Armageddon - Max Hastings [353]
The grotesque comedies precipitated by the Red Army’s addiction to alcohol continued even now. On the night of 2 May, the Russian commandant of Lodz became drunk and ordered the city’s sirens to be switched on to celebrate the fall of Berlin. This caused panic. Anti-aircraft gunners opened fire, believing there was an air raid, which in turn provoked a flight of civilians. Russian soldiers manning roadblocks saw cars and civilians hastening towards them and supposed themselves under attack. They began shooting, killing and wounding dozens of people. The NKVD arrested the commandant.
Many Russians found in the service of the Wehrmacht were summarily dispatched. “Vlassov’s men were kicked to death on the spot,” said Gennady Ivanov. “In general, we tried to persuade men not to kill prisoners, but it was very hard. We were living an existence in which people’s lives had absolutely no value. All that seemed important was to stay alive and look after oneself.” A day or two before the end, Valentin Krulik was ordered to take twenty-five men to accept the surrender of a large body of Germans waiting in their trucks down the road.

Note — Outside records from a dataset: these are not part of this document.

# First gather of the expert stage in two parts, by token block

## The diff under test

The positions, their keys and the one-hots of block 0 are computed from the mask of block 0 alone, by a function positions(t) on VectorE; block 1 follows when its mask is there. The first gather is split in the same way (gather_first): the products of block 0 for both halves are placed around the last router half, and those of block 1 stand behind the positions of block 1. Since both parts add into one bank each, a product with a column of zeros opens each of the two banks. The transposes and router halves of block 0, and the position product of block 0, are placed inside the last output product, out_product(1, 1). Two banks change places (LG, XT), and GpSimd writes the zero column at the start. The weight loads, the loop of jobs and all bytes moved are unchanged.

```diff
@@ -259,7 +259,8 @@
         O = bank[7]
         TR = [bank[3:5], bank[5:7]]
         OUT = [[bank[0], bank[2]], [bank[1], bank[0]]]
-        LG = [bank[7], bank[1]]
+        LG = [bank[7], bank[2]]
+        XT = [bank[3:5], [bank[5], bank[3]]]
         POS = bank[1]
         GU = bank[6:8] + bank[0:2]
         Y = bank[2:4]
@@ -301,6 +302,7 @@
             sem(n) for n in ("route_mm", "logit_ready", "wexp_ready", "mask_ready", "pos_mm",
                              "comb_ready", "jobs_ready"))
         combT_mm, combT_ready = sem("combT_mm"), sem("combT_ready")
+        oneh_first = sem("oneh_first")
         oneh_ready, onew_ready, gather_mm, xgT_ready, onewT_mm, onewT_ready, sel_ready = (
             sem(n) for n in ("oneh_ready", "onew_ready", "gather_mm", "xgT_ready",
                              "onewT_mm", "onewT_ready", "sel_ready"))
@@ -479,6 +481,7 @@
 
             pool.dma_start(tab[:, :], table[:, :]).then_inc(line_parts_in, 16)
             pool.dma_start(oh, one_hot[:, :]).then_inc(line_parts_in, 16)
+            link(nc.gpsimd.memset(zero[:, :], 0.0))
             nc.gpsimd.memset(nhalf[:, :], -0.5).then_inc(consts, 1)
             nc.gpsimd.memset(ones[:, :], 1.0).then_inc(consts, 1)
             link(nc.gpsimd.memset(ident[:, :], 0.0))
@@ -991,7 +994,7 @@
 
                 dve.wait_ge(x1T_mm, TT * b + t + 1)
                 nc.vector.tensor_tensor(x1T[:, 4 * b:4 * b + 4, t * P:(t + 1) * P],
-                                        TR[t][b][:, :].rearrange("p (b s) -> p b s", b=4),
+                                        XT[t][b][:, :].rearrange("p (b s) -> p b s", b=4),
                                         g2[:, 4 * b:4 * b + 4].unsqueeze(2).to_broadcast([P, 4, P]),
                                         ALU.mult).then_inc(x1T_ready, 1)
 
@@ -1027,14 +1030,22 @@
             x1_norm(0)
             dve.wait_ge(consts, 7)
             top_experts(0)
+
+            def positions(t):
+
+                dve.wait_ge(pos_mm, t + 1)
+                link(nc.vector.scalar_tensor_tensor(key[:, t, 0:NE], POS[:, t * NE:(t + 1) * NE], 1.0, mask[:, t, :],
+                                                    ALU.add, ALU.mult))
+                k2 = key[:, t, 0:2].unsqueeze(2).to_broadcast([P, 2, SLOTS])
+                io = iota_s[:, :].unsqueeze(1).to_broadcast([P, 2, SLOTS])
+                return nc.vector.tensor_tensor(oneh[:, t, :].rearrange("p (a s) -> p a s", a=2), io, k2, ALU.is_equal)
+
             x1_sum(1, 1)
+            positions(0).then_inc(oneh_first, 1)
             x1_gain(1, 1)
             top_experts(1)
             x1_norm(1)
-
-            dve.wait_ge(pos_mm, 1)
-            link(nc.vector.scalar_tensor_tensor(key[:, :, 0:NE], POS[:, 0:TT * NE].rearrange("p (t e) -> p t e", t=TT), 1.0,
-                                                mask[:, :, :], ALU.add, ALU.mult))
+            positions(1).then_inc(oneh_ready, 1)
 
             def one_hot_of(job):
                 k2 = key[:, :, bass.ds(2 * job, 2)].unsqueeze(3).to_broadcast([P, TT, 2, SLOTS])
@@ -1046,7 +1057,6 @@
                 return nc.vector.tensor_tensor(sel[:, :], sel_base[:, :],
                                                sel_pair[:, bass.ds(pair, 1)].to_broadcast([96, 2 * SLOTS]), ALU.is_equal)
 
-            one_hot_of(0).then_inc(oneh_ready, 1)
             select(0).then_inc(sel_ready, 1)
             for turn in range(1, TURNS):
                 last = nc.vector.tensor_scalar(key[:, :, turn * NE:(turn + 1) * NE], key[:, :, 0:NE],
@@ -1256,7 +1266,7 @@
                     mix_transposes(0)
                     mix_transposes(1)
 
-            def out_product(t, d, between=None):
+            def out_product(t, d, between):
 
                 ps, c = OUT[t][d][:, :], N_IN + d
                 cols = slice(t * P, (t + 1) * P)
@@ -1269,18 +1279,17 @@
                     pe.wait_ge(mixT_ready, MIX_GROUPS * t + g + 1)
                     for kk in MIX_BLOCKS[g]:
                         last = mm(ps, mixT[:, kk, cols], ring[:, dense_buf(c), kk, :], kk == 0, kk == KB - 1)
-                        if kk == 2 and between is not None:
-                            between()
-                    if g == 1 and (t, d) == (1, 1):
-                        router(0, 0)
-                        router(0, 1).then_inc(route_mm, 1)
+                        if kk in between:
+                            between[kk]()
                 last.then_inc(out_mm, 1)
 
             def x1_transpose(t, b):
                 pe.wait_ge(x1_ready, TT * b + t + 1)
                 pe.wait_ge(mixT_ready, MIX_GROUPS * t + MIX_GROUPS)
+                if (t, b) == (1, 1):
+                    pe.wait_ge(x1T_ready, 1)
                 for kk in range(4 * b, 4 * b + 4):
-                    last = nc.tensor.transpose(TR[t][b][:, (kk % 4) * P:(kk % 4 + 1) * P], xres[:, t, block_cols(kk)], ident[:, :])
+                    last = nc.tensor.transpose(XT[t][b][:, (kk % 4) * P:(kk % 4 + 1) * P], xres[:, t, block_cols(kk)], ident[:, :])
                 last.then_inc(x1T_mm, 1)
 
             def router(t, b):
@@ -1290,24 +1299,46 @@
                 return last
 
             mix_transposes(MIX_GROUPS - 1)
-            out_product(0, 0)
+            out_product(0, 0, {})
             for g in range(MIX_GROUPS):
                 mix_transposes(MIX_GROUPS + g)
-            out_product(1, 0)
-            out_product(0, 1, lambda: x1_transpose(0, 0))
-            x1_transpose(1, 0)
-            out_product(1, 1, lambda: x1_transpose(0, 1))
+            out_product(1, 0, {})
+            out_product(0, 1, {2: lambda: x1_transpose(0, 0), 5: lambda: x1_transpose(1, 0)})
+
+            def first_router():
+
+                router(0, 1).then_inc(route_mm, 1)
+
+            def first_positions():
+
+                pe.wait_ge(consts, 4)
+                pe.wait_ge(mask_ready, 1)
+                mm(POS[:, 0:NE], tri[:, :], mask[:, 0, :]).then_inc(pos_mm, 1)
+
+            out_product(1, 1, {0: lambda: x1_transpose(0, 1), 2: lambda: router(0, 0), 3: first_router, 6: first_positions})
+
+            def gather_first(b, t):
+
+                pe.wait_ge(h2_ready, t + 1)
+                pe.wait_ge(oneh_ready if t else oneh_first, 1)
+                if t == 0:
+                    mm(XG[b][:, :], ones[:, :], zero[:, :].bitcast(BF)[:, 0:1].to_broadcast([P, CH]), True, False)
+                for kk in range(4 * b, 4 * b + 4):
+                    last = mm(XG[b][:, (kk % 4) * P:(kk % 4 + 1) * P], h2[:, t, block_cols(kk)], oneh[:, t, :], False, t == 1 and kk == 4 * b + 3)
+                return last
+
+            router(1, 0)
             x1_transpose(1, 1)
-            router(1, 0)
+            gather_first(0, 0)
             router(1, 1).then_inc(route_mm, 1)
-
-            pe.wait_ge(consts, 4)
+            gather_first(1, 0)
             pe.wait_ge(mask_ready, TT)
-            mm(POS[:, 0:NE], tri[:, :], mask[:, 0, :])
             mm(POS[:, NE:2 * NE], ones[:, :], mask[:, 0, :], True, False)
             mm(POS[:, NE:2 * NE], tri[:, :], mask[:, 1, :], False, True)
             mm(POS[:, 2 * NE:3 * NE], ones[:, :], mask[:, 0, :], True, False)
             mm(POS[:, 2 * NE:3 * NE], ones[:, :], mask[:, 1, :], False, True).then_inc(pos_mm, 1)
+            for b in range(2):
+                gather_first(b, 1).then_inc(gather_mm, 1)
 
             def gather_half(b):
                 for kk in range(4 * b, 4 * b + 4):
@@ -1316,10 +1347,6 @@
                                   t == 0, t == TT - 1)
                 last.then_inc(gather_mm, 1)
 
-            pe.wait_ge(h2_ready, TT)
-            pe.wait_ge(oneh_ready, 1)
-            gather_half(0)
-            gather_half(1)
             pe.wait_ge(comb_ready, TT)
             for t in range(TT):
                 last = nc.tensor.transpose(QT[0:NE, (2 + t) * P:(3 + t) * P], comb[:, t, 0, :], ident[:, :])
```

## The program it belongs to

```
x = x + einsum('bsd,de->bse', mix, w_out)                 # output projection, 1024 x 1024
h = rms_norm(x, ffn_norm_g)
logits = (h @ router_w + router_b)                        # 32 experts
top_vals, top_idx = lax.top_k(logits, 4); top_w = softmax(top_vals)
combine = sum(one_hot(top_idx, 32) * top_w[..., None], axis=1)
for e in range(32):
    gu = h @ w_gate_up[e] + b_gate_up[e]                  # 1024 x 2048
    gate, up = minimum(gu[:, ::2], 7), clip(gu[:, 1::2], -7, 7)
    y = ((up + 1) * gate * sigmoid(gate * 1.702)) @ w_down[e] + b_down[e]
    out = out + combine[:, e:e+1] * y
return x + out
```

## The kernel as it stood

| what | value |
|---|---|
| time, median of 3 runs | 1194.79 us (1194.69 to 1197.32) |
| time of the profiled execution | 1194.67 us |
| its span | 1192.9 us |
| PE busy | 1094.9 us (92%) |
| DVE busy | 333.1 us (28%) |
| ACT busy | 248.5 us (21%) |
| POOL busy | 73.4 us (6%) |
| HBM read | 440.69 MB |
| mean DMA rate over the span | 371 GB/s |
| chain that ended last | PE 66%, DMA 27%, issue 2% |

When he reached the column, he was alarmed to find himself among so many fully armed enemy soldiers. He gestured the German column to follow him into the Russian lines and walked ahead of them until they reached a field headquarters. “What’s in the trucks?” an officer demanded. “Germans,” answered the lieutenant. “Then get them out of the vehicles, and take them 500 metres into the fields.” Krulik never asked what happened to the prisoners, but he guessed.

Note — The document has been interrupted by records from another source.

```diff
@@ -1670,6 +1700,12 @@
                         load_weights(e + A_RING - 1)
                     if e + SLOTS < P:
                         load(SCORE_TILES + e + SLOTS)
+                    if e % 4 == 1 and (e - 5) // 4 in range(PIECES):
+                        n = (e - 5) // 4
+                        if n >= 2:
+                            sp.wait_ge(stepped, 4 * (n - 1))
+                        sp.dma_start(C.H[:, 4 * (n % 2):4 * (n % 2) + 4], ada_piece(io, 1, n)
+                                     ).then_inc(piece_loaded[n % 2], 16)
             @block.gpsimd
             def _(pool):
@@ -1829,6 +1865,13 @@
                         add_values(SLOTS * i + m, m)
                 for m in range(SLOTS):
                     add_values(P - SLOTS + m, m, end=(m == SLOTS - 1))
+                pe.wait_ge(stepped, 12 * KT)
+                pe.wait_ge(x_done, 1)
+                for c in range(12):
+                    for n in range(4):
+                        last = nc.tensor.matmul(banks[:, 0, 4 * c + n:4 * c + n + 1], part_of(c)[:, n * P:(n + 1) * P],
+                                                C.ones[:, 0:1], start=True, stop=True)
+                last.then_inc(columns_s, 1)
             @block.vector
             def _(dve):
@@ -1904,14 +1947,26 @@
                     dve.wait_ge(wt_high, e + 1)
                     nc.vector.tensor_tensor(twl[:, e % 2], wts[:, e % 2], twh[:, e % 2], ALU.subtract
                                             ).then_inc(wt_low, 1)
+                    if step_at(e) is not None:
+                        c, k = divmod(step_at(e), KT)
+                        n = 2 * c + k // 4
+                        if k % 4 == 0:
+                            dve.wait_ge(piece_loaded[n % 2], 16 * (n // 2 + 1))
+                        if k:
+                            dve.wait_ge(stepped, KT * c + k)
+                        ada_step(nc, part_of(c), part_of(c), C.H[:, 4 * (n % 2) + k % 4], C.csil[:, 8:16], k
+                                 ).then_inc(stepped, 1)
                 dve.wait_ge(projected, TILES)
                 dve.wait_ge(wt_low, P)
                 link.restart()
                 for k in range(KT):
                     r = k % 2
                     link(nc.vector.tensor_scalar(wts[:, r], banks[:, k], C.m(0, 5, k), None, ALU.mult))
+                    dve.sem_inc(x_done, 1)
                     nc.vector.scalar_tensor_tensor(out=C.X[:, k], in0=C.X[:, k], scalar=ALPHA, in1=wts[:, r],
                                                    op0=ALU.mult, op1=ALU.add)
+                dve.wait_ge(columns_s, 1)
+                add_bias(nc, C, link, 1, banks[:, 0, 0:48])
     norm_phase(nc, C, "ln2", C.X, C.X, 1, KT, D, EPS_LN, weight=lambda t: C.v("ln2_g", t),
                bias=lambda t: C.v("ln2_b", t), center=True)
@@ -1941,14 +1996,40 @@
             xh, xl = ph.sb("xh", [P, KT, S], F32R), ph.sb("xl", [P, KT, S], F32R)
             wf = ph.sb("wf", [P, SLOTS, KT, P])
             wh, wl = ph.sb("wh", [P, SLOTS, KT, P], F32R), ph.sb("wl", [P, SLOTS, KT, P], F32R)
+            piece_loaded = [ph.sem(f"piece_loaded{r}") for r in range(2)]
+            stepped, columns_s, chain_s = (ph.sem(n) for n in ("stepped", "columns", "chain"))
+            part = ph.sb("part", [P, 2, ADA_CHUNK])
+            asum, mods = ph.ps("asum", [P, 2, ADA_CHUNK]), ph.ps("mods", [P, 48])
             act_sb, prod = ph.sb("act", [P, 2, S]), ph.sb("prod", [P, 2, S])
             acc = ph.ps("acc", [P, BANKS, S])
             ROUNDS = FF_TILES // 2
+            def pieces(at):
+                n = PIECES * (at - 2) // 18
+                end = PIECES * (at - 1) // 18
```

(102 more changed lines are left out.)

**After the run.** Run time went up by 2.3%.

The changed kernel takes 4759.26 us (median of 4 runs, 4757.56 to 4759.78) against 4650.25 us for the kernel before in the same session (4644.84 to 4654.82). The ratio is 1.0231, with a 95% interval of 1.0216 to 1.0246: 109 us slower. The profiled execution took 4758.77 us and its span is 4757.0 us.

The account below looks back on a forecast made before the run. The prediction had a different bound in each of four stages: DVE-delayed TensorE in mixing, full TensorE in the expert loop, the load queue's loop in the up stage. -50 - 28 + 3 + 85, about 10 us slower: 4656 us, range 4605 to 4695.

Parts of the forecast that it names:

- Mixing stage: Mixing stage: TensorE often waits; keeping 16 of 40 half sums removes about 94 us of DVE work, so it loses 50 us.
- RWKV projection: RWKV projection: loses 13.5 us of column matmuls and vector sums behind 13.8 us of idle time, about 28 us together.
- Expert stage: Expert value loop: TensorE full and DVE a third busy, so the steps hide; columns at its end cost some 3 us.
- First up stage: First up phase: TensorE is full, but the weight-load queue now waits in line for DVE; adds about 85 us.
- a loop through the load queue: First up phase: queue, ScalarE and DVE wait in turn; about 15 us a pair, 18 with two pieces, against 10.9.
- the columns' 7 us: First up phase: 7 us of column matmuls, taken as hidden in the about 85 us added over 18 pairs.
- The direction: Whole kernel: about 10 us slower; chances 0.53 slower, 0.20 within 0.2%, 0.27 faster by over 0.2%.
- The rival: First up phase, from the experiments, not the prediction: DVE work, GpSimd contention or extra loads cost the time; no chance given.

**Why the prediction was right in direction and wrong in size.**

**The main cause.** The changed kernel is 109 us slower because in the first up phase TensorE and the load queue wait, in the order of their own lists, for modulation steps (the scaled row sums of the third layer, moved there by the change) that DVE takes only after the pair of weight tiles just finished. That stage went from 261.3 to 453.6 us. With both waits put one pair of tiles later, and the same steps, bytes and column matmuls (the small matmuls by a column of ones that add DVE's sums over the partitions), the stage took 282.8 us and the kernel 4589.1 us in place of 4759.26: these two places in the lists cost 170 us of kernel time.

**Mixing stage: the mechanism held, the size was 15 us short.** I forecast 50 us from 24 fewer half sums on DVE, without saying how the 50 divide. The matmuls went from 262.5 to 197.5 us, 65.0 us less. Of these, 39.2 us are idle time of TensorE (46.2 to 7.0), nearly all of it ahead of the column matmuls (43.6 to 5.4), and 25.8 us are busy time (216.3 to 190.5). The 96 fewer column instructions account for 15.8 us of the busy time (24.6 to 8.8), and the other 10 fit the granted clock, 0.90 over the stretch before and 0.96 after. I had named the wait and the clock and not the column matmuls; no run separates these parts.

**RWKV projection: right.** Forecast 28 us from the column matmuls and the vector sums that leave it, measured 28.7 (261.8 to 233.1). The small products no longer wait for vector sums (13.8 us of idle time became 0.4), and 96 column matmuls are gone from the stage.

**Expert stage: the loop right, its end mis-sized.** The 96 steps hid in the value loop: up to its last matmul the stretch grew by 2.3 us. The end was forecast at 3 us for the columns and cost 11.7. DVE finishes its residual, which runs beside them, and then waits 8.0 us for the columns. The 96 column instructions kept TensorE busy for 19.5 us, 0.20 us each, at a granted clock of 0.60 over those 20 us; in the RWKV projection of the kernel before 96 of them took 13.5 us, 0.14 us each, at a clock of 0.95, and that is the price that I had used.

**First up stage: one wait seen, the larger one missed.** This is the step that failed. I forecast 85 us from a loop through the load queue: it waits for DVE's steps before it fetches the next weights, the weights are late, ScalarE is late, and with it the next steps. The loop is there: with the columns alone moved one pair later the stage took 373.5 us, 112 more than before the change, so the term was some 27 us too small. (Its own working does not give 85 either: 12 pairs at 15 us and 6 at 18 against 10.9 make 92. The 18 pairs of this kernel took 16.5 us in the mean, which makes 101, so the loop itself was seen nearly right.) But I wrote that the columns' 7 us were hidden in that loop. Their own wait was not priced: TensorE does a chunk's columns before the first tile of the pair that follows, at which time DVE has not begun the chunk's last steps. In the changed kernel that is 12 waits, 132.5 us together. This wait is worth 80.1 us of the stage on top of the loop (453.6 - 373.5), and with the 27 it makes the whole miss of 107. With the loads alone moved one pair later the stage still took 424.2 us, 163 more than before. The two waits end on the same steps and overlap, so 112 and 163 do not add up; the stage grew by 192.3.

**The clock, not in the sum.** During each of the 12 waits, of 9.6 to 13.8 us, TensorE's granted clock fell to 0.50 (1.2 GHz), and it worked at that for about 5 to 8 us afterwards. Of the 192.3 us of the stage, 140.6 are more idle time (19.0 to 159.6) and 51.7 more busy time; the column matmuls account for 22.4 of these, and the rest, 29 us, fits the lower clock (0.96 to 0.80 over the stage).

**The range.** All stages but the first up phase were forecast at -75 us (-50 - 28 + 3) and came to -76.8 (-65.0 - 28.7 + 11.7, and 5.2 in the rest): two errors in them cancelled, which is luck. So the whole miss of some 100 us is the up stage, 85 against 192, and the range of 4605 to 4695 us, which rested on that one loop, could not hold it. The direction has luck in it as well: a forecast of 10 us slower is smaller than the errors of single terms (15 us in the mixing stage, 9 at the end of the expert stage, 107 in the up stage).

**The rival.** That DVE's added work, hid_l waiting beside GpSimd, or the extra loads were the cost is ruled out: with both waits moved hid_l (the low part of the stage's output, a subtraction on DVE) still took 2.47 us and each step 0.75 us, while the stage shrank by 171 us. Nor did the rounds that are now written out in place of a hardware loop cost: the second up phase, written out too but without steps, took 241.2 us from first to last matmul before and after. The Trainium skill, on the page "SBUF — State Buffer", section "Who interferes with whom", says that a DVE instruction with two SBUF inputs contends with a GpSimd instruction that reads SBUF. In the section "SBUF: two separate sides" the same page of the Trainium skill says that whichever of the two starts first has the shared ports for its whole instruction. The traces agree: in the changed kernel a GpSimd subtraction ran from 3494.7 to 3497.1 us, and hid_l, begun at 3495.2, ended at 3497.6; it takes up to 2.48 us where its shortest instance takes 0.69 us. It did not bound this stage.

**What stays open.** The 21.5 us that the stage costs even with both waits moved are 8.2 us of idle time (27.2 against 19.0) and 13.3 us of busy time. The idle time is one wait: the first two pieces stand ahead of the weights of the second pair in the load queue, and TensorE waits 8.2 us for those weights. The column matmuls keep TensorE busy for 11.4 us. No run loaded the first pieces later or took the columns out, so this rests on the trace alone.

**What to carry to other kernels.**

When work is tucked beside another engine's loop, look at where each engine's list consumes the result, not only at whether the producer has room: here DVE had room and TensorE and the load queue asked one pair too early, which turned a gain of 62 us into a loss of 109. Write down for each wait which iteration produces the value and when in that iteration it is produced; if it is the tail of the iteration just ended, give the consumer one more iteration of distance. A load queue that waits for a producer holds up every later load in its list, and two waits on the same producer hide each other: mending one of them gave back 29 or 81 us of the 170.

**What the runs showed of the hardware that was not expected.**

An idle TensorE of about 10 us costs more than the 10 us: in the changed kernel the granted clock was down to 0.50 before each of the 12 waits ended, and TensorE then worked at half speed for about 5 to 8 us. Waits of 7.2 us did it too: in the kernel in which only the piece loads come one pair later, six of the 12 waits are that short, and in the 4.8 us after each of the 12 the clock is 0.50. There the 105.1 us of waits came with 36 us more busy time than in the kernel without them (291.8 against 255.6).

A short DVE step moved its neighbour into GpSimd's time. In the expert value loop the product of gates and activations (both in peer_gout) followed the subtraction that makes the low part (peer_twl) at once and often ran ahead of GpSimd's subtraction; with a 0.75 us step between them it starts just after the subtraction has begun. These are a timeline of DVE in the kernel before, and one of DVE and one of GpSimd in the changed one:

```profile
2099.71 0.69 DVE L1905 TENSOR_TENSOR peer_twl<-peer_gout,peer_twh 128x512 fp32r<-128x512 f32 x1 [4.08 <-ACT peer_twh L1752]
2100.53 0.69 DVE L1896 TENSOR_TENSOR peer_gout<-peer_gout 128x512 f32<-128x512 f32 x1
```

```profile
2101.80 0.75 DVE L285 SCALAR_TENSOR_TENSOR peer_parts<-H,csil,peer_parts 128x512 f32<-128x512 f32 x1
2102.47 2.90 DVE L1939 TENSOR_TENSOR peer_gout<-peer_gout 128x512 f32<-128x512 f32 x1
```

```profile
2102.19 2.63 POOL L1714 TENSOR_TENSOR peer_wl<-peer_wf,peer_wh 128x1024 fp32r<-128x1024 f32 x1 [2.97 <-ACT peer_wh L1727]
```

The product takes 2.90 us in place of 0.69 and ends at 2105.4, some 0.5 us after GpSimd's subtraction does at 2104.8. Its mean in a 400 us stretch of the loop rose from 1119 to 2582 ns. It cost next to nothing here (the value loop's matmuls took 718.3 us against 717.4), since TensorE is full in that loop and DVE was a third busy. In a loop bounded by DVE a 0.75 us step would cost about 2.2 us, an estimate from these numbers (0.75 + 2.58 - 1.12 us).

There were anguished protests from German communists that when they joyfully revealed themselves to their Soviet deliverers they were treated no better than Nazis. Yelena Kogan, the NKVD interpreter in Berlin, saw a man standing with his pregnant wife shouting: “Hooray! The filthy fascists have been smashed by the workers!” His Soviet listeners responded scathingly: “Where were all you German workers when Germany invaded Russia?” Vasily Filimonenko felt no trace of pity for the Germans. “Let us not kid ourselves—they had attacked our country. They deserved everything they got.” The son of dirt-poor, illiterate peasants from a village near Novgorod, he had fought for four long years. His seventeen-year-old sister Evdokia had died as a nurse at Stalingrad. He was outraged, much later, when Germany was allowed to build a war memorial in Russia, “on land steeped in our blood. It is not a matter of vengeance, but of justice, the memory of the devastating pain of our country. For the sake of all our people who died, the war crimes of Germany can never be forgiven.”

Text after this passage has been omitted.